Sri Sajekti Sudjunadi Ketua DPW Partai NasDem Jawa Timur (Jatim) menyoroti pernyataan Hasyim Asyari Ketua KPU RI terkait kemungkinan pemilu 2024 kembali ke sistem proporsional tertutup.
Sajekti meminta KPU tidak membuat kegaduhan dan mengkhianati rakyat untuk berdemokrasi.
“KPU jangan menciptakan problem dan kegaduhan baru dalam kehidupan nasional, dan bahkan membuat kemunduran demokrasi kita,” ujar Sri Sajekti Sudjunadi dalam keterangannya, Jumat ( 30/12/2022).
Dia meminta KPU fokus melaksanakan tugasnya menyelenggarakan pemilu sesuai undang-undang yang berlaku saat ini dengan jurdil (jujur dan adil), terbuka dan berintegritas tinggi.
“KPU jangan menafikan partisipasi politik rakyat dalam pemilu yang sedang tumbuh dan bergairah,” tegasnya.
Sementara itu, Willy Aditya Ketua DPP Partai NasDem juga mengkritik pernyataan Ketua KPU itu. Selain tidak patut dan tidak etis, kata dia, pernyataan tersebut juga melangkahi wewenang dan kapasitasnya.
“Selain menutup peluang rakyat untuk mengenal caleg (calon legislatif), rakyat juga dipaksa memilih ‘kucing dalam karung’,” ujarnya.
Wakil Ketua Baleg DPR ini menerangkan, sistem proporsional terbuka adalah antitesis dari sistem sebelumnya.
“Sistem proporsional terbuka dahulu dipilih untuk menjawab persoalan kesenjangan representasi. Ada kelemahan pengenalan dan saluran aspiratif rakyat dengan wakil rakyatnya. Dengan kembali ke proporsional tertutup artinya demokrasi kita mengalami kemunduran,” terangnya.
Kata dia, sistem pemilu tertutup adalah representasi dari oligarki. Dalam sistem tersebut, perlombaan untuk mendapat nomor urut akan jadi pertarungan internal dalam partai.
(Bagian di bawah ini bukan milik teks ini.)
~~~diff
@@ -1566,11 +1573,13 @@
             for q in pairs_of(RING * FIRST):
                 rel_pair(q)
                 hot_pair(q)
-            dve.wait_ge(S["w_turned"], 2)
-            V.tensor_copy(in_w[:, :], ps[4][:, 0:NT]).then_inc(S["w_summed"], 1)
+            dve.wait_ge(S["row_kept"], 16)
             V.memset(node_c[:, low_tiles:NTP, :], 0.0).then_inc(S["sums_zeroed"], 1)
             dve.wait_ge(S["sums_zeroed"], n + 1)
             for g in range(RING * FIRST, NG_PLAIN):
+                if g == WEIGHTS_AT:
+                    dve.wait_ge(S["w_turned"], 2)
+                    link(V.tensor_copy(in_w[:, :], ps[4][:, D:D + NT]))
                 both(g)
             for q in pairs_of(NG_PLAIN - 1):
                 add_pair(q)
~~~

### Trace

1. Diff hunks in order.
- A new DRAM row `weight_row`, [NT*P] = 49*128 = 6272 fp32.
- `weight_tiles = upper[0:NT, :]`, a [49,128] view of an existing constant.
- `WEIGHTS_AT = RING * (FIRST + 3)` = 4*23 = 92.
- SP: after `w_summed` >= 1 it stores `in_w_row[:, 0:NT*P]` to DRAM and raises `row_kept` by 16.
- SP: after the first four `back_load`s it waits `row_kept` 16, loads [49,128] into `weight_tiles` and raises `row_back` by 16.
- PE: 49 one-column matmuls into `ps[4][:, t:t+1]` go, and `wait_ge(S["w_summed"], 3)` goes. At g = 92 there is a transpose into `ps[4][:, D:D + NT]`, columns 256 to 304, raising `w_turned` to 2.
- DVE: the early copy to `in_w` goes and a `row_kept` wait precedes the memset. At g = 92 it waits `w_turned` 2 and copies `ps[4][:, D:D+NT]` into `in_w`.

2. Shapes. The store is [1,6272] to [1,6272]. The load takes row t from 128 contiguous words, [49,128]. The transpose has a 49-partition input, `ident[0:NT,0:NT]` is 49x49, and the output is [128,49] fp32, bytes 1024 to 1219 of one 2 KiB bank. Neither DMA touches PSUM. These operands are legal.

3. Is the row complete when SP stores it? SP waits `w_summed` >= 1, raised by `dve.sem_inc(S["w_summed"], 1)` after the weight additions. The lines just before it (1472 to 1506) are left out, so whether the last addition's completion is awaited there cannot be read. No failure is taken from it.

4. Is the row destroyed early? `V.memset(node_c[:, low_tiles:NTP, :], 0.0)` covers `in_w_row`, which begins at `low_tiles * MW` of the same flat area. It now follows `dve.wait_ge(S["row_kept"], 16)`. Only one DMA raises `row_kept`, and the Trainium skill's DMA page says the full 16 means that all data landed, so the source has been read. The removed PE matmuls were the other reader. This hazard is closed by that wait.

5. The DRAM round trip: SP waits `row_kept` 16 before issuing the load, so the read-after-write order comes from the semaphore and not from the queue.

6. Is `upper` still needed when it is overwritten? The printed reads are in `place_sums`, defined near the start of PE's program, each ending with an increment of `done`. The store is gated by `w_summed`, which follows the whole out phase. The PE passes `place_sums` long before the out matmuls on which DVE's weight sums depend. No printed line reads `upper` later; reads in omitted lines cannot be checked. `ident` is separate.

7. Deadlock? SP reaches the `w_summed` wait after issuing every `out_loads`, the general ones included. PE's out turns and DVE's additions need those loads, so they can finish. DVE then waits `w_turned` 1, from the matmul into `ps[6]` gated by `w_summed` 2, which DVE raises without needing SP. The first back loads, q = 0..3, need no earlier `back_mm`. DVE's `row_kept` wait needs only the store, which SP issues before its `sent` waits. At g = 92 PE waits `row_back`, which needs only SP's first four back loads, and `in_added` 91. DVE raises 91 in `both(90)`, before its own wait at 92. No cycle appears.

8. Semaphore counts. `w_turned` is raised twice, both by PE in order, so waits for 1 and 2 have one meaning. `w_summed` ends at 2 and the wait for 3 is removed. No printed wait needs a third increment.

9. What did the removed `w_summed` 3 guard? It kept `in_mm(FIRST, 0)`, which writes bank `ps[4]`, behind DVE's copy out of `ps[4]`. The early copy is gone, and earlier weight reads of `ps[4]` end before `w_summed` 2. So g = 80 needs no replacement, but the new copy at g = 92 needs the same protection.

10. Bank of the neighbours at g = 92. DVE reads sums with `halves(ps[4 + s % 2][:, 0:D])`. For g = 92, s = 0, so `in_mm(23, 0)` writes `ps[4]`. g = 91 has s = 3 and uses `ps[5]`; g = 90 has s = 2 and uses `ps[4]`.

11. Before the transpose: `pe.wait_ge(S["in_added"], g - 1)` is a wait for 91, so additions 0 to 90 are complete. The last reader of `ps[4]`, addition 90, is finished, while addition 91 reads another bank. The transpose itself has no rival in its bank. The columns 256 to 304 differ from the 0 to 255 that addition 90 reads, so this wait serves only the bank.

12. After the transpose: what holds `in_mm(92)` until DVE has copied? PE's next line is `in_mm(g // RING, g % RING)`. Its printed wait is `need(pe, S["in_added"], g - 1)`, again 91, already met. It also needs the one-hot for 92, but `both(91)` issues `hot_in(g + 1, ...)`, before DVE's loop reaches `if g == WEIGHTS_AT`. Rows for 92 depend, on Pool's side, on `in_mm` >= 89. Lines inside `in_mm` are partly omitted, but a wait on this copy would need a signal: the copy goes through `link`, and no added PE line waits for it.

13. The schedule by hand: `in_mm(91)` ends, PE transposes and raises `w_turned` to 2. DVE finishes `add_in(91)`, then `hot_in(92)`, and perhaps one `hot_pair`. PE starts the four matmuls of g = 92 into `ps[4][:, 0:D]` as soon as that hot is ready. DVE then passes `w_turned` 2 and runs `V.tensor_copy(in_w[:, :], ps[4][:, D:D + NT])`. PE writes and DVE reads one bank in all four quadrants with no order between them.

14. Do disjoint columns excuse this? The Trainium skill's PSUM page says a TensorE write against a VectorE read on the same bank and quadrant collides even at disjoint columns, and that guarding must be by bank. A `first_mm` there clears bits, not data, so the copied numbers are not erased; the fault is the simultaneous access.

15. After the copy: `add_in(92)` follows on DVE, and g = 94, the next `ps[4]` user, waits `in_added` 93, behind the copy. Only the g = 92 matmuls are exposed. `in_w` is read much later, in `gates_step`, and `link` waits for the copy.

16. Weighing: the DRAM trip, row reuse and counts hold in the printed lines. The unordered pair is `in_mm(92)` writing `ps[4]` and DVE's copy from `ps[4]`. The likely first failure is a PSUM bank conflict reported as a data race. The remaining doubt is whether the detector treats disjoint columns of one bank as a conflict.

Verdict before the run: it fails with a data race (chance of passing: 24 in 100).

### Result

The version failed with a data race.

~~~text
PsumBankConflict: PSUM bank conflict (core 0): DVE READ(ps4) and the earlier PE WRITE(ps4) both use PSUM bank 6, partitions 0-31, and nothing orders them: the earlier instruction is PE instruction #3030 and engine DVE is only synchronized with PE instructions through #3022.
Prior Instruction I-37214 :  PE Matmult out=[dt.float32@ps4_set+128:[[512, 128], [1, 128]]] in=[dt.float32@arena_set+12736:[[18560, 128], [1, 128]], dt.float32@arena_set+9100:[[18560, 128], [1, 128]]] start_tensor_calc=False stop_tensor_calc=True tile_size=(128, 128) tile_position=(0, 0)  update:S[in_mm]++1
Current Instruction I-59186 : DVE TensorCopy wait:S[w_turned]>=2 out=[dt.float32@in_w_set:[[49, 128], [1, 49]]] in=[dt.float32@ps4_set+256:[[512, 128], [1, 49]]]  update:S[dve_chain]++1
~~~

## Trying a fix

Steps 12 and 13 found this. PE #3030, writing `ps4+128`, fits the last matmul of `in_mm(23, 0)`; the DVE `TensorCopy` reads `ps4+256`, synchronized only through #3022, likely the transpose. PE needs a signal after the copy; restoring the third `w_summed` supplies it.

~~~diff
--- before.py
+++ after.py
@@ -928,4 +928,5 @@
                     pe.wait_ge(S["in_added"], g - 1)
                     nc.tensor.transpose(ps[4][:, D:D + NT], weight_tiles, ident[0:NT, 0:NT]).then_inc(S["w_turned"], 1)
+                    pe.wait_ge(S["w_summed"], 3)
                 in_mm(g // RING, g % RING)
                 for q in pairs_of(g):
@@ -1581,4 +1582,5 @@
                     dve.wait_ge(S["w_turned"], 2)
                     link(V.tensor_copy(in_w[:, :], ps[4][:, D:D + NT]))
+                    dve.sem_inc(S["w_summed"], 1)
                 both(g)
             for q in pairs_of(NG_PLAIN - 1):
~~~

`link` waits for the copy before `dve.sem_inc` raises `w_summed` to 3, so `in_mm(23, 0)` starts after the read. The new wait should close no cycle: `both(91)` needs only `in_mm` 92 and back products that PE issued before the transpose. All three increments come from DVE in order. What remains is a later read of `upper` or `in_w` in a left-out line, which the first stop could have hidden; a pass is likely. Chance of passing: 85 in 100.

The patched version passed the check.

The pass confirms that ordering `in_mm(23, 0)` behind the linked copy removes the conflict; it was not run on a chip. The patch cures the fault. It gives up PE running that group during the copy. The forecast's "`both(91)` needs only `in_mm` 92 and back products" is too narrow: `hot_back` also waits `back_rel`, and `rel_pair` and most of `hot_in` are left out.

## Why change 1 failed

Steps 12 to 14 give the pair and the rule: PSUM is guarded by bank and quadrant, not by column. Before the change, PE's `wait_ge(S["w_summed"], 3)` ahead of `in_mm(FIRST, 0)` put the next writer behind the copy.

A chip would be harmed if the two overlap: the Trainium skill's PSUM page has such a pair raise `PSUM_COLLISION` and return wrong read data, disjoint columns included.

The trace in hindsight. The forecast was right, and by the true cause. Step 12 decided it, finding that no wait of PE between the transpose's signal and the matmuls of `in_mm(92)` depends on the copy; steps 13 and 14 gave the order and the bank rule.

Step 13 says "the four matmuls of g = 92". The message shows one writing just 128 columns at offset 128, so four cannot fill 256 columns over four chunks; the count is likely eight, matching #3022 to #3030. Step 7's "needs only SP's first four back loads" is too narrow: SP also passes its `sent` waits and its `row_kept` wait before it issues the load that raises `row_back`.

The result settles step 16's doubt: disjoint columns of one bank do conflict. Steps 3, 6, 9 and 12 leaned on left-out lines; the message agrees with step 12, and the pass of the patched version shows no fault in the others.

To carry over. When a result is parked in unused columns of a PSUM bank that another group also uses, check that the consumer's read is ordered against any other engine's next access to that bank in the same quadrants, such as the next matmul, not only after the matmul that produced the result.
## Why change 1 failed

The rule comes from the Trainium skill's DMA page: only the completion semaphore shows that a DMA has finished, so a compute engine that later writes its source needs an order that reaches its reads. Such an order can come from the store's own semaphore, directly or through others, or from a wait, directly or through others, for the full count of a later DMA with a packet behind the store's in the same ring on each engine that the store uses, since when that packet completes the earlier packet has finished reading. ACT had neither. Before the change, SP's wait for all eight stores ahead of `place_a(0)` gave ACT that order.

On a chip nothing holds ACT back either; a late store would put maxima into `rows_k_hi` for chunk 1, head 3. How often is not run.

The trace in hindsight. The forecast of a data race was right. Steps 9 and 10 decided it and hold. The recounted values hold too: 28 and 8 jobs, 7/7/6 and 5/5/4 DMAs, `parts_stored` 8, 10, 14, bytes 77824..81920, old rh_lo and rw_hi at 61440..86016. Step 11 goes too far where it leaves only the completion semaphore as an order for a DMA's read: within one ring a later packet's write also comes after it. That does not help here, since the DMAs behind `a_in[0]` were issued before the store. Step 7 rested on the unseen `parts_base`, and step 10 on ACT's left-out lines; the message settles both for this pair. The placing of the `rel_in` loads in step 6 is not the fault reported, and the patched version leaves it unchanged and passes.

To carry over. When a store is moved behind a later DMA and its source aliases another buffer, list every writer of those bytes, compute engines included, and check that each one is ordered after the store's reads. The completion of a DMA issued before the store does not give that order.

Selain itu, asal dekat dengan penguasa partai, maka kinerja yang buruk tidak akan pernah dipersoalkan.
“Proporsional terbuka memungkinkan beragam latar belakang sosial seseorang untuk bisa terlibat dalam politik elektoral. Dengan sistem semacam ini pula, warga bisa turut mewarnai proses politik dalam tubuh partai,” terangnya.
Meski begitu, Willy tidak menyangkal soal masih adanya pekerjaan rumah (PR) dan kekurangan dalam sistem pemilu yang dijalankan saat ini.
“Namun jangan karena kekurangan yang ada, pilihannya adalah kemunduran. Itu sesat pikir namanya. Kalau kita ingin memperbaiki maka harus maju cara berpikirnya, bukan beromantisme dengan sistem lama yang dulu kita koreksi sendiri,” tegas Willy. (bil)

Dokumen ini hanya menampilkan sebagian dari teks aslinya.